В самозабвенной ярости она принялась биться головой о мраморный наличник двери, вырываясь из рук Филиппа, пытавшегося ее удержать.
Внезапно дверь отворилась: вошла служанка, а за нею врач, с первого взгляда угадавший, что происходит.
— Сударыня, — произнес он с той невозмутимостью, с какой врачи умеют подчинить пациентов своей воле — одних лаской, других строгостью, — сударыня, не преувеличивайте страданий, с которыми сопряжен тот труд, что начнется для вас с минуты на минуту. А вы, — обратился он к служанке, — приготовьте все, как я велел вам по дороге.
— Вы, — обратился он далее к Филиппу, — будьте благоразумнее, чем ваша сестра, и вместо того, чтобы разделять ее тревоги и слабости, помогите мне ее успокоить.
Андреа встала, она чувствовала себя почти пристыженной. Филипп усадил ее в кресло.
Тут больная покраснела и со страдальческой гримасой откинулась на спинку кресла; руки ее судорожно вцепились в подлокотники, и из ее посиневших губ вырвался первый жалобный крик.
— Горе, сотрясение, гнев ускорили приближение родов, — сказал доктор. — Ступайте к себе в комнату, господин де Таверне, и… мужайтесь.
Филипп, сердце у которого надрывалось, подбежал к Андреа; она все слышала, она трепетала и, несмотря на боль, привстав в кресле, обеими руками обвила шею брата.
Она крепко обняла его, прижалась губами к холодной щеке молодого человека и тихонько сказала ему:
— Прощайте! Прощайте! Прощайте!
— Доктор! Доктор! — в отчаянии вскричал Филипп. — Вы слышите?

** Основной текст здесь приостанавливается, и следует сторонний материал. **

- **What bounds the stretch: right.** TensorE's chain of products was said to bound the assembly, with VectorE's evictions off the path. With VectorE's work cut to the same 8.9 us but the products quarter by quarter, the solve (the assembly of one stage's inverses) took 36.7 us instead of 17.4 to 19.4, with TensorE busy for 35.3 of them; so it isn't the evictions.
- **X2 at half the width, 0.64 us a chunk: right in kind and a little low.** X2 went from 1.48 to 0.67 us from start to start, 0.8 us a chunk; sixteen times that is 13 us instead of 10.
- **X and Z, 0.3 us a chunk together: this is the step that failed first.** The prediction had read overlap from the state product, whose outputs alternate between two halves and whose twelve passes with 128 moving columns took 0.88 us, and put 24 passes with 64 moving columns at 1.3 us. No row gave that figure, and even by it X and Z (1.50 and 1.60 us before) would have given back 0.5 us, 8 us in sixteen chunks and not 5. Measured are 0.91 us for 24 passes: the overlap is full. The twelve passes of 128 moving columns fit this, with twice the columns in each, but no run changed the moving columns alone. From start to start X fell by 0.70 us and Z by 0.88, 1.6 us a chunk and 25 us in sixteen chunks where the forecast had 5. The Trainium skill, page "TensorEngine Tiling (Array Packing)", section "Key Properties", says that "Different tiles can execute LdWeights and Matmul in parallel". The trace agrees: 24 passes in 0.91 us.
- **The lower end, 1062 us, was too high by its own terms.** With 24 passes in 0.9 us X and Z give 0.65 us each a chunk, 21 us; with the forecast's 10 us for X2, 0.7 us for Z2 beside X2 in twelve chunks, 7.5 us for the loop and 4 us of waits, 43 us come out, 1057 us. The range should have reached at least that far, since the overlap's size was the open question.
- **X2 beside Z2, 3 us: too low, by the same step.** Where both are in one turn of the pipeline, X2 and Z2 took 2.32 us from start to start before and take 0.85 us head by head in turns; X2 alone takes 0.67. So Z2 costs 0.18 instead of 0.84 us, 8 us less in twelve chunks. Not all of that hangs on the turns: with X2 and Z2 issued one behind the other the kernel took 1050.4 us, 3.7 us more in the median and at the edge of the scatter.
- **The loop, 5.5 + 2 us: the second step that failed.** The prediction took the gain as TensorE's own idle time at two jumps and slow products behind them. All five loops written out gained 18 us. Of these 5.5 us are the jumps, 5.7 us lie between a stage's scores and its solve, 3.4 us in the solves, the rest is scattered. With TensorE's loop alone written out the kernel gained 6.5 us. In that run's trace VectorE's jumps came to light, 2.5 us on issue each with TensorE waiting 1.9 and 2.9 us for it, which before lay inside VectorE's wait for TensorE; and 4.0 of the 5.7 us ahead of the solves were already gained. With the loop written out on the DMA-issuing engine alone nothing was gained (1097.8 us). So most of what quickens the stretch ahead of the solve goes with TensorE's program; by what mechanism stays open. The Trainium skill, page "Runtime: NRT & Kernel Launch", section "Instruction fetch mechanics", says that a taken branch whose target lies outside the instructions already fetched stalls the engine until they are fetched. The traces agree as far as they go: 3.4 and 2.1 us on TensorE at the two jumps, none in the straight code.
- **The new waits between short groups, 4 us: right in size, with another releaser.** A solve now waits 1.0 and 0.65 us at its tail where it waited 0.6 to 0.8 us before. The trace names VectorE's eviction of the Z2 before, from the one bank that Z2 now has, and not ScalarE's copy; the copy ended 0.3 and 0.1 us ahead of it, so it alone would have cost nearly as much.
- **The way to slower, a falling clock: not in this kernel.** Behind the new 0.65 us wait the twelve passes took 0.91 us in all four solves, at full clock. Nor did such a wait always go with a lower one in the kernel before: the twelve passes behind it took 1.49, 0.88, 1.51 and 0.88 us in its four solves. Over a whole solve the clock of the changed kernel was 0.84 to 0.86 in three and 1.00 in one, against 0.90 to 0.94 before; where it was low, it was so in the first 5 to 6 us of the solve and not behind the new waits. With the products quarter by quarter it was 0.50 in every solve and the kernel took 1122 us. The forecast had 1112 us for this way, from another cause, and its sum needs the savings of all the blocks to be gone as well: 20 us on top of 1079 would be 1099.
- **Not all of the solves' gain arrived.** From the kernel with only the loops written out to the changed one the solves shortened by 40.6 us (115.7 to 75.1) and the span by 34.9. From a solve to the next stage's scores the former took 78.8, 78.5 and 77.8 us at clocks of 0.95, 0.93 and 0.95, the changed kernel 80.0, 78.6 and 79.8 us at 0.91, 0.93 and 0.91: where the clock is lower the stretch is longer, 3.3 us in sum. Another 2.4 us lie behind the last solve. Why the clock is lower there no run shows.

Луи мягко, но непреклонно разлучил несчастных брата и сестру, вновь усадил Андреа в кресло, проводил Филиппа к нему в комнату и закрыл на засов дверь спальни Андреа; затем он задернул шторы, затворил остальные двери; словом, оградил от внешнего мира комнату роженицы, где должно было свершиться таинство, в коем участвуют только врач и женщина, а свидетель этому лишь Бог.
В три часа ночи доктор отворил дверь, из-за которой слышались рыдания и мольбы Филиппа.
— Ваша сестра родила сына, — сказал доктор.
Филипп умоляюще протянул к нему руки.
— Не входите, — остановил его врач, — она спит.
— Спит… Ох, доктор, это правда? Она в самом деле спит?
— В ином случае я сказал бы вам: «Ваша сестра родила сына, но этот сын стоил ей жизни». Впрочем, убедитесь сами.